PersistentVolume & PersistentVolumeClaim

Transcript:

The next topic to cover is how we can store data such that it will persist across container restarts. Containers are great by themselves. They represent this ephemeral file system that every time we create a new container, we're going to get a fresh new system. If we want data to persist across those restarts, we need to store those data in what is known as a persistent volume.

There are many different implementations of persistent volumes. When you think of cloud providers, these are often going to be the block storage devices that they offer.
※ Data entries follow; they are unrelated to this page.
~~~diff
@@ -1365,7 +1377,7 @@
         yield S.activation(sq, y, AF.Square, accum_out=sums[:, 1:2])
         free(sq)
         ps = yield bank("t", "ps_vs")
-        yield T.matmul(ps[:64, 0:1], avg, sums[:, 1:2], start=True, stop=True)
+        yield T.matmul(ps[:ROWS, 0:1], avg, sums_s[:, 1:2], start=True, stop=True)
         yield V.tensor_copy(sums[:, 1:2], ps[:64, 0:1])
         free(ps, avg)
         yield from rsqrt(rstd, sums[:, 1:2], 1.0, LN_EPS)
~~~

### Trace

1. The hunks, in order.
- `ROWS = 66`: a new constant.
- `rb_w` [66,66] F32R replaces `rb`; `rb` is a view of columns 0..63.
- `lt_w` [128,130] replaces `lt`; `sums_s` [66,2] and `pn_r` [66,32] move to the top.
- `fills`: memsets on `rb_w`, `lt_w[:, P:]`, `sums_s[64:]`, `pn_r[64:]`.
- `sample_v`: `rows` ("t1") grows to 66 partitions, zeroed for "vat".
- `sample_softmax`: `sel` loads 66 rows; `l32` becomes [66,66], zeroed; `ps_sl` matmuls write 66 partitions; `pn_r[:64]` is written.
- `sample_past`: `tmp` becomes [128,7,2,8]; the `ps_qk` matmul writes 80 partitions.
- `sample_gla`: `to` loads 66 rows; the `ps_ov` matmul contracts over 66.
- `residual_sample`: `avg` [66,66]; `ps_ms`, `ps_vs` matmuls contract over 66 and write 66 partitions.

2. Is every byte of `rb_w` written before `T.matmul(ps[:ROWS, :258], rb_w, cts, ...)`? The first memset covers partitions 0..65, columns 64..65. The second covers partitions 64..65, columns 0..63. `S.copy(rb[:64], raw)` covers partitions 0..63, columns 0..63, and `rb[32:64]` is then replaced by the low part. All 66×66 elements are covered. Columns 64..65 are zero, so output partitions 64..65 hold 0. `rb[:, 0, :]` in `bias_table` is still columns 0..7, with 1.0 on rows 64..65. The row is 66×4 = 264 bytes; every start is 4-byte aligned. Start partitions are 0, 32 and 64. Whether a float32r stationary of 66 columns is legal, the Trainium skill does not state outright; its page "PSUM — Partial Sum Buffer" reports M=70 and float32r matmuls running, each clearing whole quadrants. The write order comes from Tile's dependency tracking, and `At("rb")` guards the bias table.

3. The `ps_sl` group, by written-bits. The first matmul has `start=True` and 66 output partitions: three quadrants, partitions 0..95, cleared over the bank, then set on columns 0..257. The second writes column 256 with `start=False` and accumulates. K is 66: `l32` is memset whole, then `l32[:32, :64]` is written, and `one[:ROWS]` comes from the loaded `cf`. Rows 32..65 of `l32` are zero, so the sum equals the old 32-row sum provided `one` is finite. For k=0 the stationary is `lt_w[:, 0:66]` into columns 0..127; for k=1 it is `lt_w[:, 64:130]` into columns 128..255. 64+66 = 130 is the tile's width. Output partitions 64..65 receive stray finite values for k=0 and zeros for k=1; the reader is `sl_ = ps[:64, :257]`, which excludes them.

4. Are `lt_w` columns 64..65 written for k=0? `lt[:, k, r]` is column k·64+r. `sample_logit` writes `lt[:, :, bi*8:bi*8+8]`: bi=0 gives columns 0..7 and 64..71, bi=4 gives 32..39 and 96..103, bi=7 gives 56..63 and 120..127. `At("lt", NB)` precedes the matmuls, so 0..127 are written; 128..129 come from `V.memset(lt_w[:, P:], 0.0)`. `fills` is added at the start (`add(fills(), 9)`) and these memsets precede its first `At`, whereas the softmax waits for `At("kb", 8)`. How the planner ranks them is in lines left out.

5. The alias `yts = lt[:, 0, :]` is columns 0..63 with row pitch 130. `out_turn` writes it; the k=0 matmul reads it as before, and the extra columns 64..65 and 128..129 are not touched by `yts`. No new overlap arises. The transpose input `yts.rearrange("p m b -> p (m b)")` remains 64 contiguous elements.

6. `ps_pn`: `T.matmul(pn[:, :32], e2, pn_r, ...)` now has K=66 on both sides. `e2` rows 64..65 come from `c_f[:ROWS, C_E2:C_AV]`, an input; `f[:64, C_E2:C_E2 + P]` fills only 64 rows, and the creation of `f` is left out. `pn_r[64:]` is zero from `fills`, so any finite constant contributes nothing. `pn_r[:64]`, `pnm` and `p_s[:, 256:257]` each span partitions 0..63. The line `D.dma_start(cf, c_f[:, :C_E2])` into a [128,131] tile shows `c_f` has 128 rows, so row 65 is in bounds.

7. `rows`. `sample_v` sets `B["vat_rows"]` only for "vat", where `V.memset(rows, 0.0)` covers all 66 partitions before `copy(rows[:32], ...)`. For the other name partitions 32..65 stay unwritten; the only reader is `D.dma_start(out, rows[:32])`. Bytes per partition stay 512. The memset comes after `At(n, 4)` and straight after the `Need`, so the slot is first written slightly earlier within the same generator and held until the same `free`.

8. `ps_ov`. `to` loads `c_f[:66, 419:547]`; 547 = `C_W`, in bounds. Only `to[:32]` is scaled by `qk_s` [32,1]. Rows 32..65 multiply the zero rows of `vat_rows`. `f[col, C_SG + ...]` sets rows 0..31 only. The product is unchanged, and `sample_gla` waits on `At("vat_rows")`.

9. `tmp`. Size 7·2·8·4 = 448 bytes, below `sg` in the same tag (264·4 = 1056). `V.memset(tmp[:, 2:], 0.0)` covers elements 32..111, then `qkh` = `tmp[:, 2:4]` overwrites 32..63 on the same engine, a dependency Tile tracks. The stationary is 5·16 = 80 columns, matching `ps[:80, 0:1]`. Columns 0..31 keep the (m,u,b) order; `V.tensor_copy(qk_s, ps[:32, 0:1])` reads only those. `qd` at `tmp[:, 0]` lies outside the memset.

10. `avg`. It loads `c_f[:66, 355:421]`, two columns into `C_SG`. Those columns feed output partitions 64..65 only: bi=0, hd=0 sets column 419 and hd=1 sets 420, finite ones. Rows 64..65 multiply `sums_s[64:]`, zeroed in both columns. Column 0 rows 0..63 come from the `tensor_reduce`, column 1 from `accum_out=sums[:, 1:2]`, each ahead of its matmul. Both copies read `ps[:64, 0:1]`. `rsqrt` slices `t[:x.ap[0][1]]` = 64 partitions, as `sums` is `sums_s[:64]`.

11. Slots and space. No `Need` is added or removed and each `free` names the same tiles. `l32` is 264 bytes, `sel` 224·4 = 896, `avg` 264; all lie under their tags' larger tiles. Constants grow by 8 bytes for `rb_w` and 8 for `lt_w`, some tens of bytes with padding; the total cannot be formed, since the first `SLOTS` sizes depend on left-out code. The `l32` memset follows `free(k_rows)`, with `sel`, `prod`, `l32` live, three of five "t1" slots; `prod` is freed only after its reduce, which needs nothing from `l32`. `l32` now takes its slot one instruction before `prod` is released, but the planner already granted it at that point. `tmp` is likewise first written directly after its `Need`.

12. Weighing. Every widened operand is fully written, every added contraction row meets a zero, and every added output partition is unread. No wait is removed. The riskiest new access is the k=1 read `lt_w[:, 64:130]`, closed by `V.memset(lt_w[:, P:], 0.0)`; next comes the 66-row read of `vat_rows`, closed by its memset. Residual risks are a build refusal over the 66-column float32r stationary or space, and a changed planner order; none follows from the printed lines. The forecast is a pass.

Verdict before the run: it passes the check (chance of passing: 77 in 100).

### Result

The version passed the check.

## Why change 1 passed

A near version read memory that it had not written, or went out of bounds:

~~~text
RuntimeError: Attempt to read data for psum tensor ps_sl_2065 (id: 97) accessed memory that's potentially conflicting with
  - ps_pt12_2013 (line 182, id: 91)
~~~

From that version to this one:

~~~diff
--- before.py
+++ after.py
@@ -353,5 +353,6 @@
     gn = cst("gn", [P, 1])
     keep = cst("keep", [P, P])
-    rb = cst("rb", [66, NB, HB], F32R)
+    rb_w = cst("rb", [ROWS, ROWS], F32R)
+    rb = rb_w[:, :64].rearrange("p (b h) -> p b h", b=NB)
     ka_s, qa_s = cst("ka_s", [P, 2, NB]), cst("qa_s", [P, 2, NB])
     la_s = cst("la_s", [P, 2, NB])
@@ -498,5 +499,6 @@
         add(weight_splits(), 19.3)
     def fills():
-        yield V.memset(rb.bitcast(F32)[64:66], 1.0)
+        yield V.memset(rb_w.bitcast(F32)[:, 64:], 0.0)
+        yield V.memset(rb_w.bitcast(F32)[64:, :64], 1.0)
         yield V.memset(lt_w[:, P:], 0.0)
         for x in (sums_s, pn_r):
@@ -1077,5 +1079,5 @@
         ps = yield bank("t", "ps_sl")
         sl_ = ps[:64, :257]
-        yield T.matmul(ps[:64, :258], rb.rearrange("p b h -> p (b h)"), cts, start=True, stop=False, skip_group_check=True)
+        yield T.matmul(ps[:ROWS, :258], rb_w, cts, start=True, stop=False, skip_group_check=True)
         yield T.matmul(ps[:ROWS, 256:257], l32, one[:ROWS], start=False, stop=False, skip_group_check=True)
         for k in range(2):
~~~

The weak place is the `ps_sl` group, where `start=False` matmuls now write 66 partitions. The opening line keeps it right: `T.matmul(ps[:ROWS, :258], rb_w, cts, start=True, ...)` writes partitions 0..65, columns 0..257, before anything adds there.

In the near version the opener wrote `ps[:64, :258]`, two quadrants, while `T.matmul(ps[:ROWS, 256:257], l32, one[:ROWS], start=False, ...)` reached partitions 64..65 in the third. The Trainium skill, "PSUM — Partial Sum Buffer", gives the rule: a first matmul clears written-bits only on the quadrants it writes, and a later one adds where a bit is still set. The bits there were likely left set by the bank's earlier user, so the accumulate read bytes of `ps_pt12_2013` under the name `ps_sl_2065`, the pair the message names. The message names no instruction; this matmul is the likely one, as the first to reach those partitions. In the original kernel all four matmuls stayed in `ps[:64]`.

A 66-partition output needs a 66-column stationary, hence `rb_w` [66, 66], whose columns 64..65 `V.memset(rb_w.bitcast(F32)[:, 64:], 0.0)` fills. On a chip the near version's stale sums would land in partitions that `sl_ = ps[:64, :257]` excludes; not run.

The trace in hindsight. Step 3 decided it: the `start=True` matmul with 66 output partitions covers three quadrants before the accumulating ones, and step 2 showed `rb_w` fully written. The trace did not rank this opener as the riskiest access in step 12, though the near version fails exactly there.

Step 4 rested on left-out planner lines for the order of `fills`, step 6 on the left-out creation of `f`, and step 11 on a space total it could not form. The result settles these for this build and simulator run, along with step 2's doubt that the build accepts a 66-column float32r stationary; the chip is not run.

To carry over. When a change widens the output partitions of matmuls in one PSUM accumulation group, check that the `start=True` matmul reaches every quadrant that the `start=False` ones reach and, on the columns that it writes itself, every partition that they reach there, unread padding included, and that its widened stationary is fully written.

In Amazon, it would be EBS. In GCP, it's going to be a Compute Engine persistent disk.

You can also use things like network file shares as a persistent volume. But essentially, the persistent volume and persistent volume claims are Kubernetes' interface for creating, managing, and consuming storage that is going to outlive any particular pod.

One of the most important attributes of the storage are the access modes. One of the most common ones that you'll see are read-write-once. That is saying that you can mount this storage device with a single pod in a read-write mode. If it's already mounted to a pod and you try to mount it from another, that second one would fail. This is how most of those block storage devices are going to behave.

There's a little nuance here in that read-write-once actually allows multiple pods to mount it in a read-write fashion if they are on the same node, because it's associated with the node the container is running on. And so there's a new version of this that is read-write-once-pod, which actually limits it to a single pod, regardless of whether or not the other pods are on the same node.

There's also read-only-many, and this allows multiple pods to mount it, but only in a read-only fashion. You would use this if you needed multiple pods to pull data from a single source, but the underlying storage didn't have a way to de-conflict multiple writes at the same time.

And then read-write-many allows multiple pods across multiple nodes to mount this volume and read and write to it simultaneously. These underlying implementations need to support handling those multiple writes in a consistent fashion.

These will often be things like NFS systems, which are already designed to handle this type of use case but generally have limitations in other areas, such as the speed at which you can access data.

Another very important configuration spec here is the reclaim policy for the storage class. This determines what should happen to the underlying persistent volume when the persistent volume claim is deleted.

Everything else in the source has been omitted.